- The Reconstructionist Rabbinical Association first endorsed this
position in 1993 and expanded it in 1997 by publishing the first formal
Jewish liturgy for same.
- Moses. As it says in Exodus 4:10: "But Moses said to the Lord, 'Please
O Lord, I have never been a man of words…I am slow of speech and of
tongue.'" In his article, "The Stuttering Rabbi," Rabbi Marc Glickman
comments: "I would like to think that God chose Moses to become the
leader of the Israelites, not despite his imperfection of speech,
but precisely because of it. As a stutterer, Moses cherished words
because they came to him with difficulty. As a stutterer, Moses knew
what it was like to come up against a block and go on anyway -- an
important trait for any leader."
- Author Rabbi Lawrence Kushner writes: "Throughout Jewish history,
the yearning to experience and comprehend the unity within all creation
has found myriad expressions: from Sinai and the psalms of the Hebrew
Bible to the teachings of mainstream mystical talmudic sages like
Rabbi Akiba. It exploded again with the appearance of the Zohar in
thirteenth-century Spain and with Rabbi Isaac Luria of Safed three
hundred years later. It reappeared in the Hasidic revival of the eighteenth
century and continues all the way up to the nascent spiritual revival
of our own day."
- "You are to rise before the elderly and show deference (or respect)

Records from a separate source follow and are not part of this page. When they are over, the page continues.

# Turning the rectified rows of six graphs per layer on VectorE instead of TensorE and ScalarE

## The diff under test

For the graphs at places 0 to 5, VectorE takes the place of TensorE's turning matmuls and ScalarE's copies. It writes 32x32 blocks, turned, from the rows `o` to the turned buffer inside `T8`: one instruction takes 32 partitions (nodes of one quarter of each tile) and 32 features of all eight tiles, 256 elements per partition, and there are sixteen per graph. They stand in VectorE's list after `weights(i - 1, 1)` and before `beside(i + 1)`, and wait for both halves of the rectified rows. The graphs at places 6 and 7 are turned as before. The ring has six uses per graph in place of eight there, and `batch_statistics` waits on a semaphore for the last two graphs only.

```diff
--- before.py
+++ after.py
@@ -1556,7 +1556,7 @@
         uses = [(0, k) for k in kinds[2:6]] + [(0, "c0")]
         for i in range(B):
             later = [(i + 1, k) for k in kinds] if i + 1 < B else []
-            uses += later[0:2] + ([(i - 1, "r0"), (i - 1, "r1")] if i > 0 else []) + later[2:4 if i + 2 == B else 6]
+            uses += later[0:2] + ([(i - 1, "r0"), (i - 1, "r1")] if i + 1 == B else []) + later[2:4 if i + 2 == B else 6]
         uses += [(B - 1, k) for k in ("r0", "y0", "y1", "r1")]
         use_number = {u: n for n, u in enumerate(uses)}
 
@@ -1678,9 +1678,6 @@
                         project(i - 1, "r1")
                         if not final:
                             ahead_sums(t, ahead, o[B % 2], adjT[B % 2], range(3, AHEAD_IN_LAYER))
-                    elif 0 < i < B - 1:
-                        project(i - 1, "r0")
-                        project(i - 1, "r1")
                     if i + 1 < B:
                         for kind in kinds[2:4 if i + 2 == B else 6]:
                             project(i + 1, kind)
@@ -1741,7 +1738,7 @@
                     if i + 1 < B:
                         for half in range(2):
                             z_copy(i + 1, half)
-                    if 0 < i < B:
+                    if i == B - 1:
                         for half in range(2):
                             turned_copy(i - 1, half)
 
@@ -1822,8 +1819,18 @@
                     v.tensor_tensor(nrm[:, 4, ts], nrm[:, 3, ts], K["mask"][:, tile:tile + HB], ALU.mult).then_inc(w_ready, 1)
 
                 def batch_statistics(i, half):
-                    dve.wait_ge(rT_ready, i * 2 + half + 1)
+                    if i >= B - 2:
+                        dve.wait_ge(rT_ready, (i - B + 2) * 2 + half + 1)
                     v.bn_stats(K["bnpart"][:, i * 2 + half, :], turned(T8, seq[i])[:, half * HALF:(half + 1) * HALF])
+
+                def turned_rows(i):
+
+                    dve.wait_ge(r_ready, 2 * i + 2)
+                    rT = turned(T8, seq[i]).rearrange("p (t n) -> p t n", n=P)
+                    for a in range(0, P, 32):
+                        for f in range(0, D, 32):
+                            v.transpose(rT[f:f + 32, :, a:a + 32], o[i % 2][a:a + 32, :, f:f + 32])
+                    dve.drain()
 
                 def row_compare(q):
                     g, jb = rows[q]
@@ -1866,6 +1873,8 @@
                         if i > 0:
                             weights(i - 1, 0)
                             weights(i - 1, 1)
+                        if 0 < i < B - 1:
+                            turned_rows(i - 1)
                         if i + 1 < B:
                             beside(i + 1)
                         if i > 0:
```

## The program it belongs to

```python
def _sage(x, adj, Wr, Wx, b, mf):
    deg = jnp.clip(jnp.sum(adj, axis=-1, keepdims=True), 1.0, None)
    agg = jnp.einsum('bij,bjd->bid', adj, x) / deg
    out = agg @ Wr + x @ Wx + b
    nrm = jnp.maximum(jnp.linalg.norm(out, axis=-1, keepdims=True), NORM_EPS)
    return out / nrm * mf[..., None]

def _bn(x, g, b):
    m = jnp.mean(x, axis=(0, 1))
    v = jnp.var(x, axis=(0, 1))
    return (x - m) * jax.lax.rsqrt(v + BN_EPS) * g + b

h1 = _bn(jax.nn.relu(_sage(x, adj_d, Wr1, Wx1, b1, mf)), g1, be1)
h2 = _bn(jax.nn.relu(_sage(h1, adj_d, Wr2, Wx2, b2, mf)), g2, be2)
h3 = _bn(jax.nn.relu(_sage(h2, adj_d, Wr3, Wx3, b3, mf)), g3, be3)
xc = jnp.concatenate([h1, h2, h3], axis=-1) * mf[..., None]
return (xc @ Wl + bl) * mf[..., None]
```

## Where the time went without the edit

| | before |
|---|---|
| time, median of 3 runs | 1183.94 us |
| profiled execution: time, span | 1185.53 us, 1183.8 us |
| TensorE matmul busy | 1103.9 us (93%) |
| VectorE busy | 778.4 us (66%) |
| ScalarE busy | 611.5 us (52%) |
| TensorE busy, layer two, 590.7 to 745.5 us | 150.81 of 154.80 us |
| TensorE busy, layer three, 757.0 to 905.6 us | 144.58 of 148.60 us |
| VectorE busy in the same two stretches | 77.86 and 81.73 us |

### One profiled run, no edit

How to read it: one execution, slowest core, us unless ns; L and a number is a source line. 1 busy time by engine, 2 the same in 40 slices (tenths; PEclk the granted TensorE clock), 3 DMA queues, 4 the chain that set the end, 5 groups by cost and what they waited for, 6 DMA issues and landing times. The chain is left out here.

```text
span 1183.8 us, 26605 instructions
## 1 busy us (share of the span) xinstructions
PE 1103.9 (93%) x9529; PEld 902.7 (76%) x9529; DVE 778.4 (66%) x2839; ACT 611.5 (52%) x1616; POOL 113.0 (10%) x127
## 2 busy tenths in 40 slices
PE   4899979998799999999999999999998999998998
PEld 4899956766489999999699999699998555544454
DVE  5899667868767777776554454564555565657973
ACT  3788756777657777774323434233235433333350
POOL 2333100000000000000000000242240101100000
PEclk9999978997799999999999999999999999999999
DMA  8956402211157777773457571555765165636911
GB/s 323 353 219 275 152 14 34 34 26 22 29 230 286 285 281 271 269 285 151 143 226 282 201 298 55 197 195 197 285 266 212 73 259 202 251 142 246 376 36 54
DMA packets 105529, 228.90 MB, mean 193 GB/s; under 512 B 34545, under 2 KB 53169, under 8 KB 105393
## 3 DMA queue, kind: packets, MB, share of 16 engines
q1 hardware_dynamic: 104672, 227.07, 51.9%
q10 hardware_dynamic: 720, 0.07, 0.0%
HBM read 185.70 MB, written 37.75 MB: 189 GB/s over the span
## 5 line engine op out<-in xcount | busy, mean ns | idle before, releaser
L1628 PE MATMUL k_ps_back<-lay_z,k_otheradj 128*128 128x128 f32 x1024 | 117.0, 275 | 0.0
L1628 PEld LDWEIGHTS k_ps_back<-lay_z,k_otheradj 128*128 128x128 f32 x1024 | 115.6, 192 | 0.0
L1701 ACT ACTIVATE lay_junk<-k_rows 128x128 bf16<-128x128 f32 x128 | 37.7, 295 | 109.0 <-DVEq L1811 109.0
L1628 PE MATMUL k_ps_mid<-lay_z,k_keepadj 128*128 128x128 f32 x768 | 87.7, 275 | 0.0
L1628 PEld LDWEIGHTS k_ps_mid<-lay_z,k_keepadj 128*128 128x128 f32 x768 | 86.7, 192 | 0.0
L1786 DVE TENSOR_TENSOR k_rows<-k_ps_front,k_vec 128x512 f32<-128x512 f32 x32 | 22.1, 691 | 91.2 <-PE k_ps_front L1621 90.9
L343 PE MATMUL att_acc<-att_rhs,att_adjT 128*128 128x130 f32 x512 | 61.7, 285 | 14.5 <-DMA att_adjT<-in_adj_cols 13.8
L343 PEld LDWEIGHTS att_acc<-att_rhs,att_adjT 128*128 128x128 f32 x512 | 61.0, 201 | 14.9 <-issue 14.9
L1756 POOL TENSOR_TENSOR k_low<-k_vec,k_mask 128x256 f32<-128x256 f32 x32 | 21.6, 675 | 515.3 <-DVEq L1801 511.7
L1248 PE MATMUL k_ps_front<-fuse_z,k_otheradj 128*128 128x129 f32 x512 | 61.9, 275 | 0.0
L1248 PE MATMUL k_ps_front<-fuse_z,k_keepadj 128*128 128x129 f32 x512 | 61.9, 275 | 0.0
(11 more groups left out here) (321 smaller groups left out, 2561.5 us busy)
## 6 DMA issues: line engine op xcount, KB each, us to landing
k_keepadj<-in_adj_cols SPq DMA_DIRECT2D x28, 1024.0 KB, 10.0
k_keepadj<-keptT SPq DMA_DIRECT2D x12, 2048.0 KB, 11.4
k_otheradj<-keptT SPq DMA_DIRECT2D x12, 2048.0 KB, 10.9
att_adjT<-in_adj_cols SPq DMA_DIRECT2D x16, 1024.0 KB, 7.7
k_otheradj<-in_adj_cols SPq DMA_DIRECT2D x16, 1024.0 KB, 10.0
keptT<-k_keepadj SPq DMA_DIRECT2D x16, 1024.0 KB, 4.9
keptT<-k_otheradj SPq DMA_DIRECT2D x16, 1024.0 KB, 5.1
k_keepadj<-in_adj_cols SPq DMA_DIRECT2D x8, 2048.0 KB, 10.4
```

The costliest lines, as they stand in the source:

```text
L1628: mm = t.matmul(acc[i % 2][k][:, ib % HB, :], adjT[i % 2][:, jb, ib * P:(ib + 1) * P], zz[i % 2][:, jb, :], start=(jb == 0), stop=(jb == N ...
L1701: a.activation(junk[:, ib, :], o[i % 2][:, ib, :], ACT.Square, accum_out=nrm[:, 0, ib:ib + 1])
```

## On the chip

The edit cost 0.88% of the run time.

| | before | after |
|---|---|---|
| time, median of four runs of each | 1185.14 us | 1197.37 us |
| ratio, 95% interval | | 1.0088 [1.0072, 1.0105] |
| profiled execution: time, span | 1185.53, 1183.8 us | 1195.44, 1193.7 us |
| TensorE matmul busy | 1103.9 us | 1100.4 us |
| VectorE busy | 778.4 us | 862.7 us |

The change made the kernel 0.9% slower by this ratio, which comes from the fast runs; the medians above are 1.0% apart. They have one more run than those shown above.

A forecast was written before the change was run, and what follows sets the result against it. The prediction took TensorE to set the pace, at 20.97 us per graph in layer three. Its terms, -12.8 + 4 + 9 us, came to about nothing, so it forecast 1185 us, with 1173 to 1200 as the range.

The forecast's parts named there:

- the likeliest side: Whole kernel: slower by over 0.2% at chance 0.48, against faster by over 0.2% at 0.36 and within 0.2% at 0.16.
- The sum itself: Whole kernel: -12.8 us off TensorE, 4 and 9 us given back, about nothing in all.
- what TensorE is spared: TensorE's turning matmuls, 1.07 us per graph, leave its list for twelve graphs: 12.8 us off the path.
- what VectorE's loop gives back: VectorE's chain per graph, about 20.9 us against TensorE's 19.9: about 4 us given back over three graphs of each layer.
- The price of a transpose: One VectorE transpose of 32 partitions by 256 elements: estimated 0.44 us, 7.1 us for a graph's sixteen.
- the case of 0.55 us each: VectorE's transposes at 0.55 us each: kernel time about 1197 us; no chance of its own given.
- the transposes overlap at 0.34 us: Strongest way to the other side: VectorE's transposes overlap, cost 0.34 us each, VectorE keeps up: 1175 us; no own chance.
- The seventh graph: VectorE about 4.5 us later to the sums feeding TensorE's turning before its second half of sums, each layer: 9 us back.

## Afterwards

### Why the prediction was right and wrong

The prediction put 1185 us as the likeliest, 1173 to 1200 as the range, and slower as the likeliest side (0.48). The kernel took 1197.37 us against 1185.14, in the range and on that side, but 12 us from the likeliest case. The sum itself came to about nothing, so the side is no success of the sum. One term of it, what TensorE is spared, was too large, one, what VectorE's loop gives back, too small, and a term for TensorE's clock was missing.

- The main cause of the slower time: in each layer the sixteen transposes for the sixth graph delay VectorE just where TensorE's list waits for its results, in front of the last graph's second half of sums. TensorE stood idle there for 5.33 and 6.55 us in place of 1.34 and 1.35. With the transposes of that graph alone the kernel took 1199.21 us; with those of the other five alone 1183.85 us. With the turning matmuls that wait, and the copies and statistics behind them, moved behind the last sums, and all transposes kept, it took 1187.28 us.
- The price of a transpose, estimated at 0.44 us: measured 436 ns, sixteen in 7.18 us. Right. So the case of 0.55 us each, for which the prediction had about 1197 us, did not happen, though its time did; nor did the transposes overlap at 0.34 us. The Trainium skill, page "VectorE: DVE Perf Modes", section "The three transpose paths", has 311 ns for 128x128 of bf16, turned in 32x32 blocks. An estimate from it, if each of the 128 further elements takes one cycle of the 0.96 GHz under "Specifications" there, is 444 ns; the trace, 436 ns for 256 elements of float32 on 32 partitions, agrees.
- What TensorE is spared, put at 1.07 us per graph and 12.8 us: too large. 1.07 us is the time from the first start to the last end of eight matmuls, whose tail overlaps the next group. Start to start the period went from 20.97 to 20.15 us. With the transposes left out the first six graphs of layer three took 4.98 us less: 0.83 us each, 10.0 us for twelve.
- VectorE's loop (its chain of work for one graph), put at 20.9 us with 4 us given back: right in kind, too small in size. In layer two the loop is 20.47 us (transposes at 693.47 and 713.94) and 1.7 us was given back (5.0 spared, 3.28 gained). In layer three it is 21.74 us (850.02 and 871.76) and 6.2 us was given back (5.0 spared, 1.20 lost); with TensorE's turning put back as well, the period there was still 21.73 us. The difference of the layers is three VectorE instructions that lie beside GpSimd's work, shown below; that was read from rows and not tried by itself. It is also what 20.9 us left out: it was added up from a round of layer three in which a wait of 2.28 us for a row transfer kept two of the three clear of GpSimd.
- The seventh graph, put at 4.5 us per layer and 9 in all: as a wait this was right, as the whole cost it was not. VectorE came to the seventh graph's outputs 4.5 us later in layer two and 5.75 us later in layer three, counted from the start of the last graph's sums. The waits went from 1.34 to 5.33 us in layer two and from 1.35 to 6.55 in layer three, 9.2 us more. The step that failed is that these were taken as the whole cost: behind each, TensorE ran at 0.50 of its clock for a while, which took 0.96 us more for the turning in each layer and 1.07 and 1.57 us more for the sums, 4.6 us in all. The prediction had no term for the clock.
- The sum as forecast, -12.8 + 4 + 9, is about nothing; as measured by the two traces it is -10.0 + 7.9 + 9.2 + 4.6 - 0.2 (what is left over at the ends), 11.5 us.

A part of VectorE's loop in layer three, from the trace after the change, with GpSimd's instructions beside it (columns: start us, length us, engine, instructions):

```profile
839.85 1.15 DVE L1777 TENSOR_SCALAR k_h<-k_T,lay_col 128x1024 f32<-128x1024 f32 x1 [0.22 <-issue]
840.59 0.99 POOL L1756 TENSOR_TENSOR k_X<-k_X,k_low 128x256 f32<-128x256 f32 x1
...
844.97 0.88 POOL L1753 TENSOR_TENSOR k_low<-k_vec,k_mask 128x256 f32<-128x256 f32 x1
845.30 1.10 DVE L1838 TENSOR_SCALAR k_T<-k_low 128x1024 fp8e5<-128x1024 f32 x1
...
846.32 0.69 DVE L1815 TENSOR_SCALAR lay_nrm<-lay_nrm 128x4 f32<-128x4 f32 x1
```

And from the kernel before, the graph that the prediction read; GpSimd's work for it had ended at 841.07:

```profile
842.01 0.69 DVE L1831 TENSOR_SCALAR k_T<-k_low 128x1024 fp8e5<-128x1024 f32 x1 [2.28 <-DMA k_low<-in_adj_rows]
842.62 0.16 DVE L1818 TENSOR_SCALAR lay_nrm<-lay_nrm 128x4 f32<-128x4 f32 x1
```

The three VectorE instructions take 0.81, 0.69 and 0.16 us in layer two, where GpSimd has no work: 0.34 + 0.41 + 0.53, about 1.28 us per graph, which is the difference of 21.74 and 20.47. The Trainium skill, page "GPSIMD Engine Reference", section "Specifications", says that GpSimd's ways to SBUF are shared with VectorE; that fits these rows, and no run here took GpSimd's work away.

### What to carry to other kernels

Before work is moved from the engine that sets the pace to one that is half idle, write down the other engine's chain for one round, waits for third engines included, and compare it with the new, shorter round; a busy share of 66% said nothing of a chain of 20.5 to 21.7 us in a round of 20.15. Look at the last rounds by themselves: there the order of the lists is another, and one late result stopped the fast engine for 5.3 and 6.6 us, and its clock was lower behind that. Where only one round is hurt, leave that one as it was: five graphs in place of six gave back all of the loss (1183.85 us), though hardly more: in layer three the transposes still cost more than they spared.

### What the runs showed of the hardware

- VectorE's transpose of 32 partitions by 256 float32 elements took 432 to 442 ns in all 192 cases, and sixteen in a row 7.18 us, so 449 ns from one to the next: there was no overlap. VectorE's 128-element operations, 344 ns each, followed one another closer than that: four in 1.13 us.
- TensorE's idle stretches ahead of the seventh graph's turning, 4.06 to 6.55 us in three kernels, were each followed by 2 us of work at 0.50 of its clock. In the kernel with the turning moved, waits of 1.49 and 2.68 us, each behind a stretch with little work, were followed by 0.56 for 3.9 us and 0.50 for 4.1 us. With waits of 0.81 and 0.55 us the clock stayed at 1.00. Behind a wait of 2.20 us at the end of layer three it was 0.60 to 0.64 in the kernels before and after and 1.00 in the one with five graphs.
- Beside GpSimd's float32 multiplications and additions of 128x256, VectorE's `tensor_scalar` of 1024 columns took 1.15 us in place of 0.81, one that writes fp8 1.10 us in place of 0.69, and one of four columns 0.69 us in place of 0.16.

for the old." Rabbi Judy Shanks also recommends Danny Siegel's translation:
"You shall rise before your elders and allow the beauty, glory, and
majesty of their faces to emerge."
- In a Reform responsa on this question, Rabbi Solomon Freehof wrote,
in part: "…children [who seek nursing home placement over the parent's
objection] must be sure of their motives. If they are sure that their
motives are not selfish, but for the good of the parent, then it is
their duty to reason with him until he consents, if only reluctantly."
He concluded that "gentle persuasion" is the appropriate response
to the parent's strenuous objection.
The great Jewish philosopher and legalist Moses Maimonides took
a similar position eight centuries earlier: "One whose father or
mother has become mentally impaired should try to treat them according
to their mental ability with pity for them. But if he cannot stand
it, because they have become too deranged, he should leave them
and go, directing others to treat them appropriately" (Silchot Mamrim
6:10).
In cases of mental derangement, according to Jewish law, the child
must arrange for others to care for the parent; abandonment of the
parent is not an option. By analogy, Jewish law permits nursing
home placement because, as Rabbi Ruth Langer, former assistant professor
of Jewish Studies at Boston College, explains, "the child's attempts
to provide care will result only in a deterioration of the relationship,
causing the child to manifest a lack of honor or reverence to the
parent…. Thus, although the decision to place a parent in a nursing
home…can never be easy, Judaism does teach that there are times
when it is fully appropriate and should not be approached with
a sense of guilt" (Aging and the Aged in Jewish Law, Essays and
Responsa).
- Deborah Lipstadt. Under British law, the defendant in a libel suit
is required to prove her case; hence, the Holocaust itself was on
trial. The case, which began in April 2000, was decided in Lipstadt's
favor. The judge found that she was "substantially justified" when
she described David Irving as "one of the most dangerous spokespersons
for Holocaust denial." Lipstadt's book, Denying the Holocaust:
The Growing Assault on Truth and Memory, has been chosen by the
UAHC as a Significant Jewish Book.
- Irving Berlin. In Stephen J. Whitfield's book, In Search of American
Jewish Culture, he expounds on whether certain Jewish contributions
to American music, art, and literature constitute an "American Jewish
culture." .
- The play involved the collaboration of Adam Stone, a deaf teenager
who had signed his bar mitzvah at Congregation Beth Am in San Diego.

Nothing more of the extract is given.